X
Home & Office

Amazon Web Services apologizes, promises better communication, transparency

Amazon Web Services provided its post-mortem on its outage that stretched on for more than a day. While the apology and recap of events is notable, the biggest takeaway is that Amazon promises to have better communications.
Written by Larry Dignan, Contributor

Amazon Web Services on Friday provided its post-mortem on its outage that stretched on for more than a day. While the apology and recap of events is notable, the biggest takeaway is that Amazon promises to have better communications.

If we've learned anything from the spate of outages recently communication is everything.

The nut of AWS' communications and transparency policy boils down to this excerpt:

In addition to the technical insights and improvements that will result from this event, we also identified improvements that need to be made in our customer communications. We would like our communications to be more frequent and contain more information.

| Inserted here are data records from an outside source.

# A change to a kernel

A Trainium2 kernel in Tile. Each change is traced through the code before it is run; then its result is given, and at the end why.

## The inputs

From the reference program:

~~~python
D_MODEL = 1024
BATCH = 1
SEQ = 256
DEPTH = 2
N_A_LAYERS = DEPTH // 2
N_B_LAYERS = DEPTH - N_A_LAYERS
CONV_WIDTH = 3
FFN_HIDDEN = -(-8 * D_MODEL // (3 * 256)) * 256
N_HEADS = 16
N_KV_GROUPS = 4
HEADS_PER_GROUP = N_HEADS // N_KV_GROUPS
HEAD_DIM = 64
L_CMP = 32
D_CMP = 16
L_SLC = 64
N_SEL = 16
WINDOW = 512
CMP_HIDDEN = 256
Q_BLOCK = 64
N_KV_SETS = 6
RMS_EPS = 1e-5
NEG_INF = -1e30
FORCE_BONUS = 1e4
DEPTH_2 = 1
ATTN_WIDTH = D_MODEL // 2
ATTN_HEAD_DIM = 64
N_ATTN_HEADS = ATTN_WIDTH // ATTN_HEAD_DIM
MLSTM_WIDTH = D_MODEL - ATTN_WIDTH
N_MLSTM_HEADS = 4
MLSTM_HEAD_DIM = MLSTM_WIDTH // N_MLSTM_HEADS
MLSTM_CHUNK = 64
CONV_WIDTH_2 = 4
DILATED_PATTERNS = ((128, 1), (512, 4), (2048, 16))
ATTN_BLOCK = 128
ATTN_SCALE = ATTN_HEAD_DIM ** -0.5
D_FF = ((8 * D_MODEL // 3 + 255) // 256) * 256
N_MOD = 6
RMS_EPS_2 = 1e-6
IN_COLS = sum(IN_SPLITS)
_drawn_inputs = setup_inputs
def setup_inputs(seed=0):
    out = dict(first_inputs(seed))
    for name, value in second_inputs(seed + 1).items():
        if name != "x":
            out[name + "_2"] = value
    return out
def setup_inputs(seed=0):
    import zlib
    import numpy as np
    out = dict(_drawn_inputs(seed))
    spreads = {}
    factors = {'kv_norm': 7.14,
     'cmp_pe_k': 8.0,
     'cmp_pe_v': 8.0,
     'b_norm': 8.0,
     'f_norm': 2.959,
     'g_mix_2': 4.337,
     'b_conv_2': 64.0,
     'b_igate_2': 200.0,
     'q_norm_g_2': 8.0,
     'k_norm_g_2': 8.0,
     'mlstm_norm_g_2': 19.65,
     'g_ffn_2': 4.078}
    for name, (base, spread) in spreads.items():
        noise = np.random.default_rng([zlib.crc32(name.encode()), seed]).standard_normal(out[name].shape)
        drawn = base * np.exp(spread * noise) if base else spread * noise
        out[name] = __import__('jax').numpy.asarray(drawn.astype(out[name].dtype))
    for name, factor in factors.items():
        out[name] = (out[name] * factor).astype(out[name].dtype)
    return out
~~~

We understand that during an outage, customers want to know as many details as possible about what’s going on, how long it will take to fix, and what we are doing so that it doesn’t happen again. Most of the AWS team, including the entire senior leadership team, was directly involved in helping to coordinate, troubleshoot and resolve the event. Initially, our primary focus was on thinking through how to solve the operational problems for customers rather than on identifying root causes. We felt that that focusing our efforts on a solution and not the problem was the right thing to do for our customers, and that it helped us to return the services and our customers back to health more quickly. We updated customers when we had new information that we felt confident was accurate and refrained from speculating, knowing that once we had returned the services back to health that we would quickly transition to the data collection and analysis stage that would drive this post mortem.

That said, we think we can improve in this area. We switched to more regular updates part of the way through this event and plan to continue with similar frequency of updates in the future. In addition, we are already working on how we can staff our developer support team more expansively in an event such as this, and organize to provide early and meaningful information, while still avoiding speculation.

In addition, Amazon is providing a 10 day credit for 100 percent usage for elastic block stores (EBS).

As for the post mortem, AWS has provided a lot of detail. The cascading effects of the network outage are worth the read.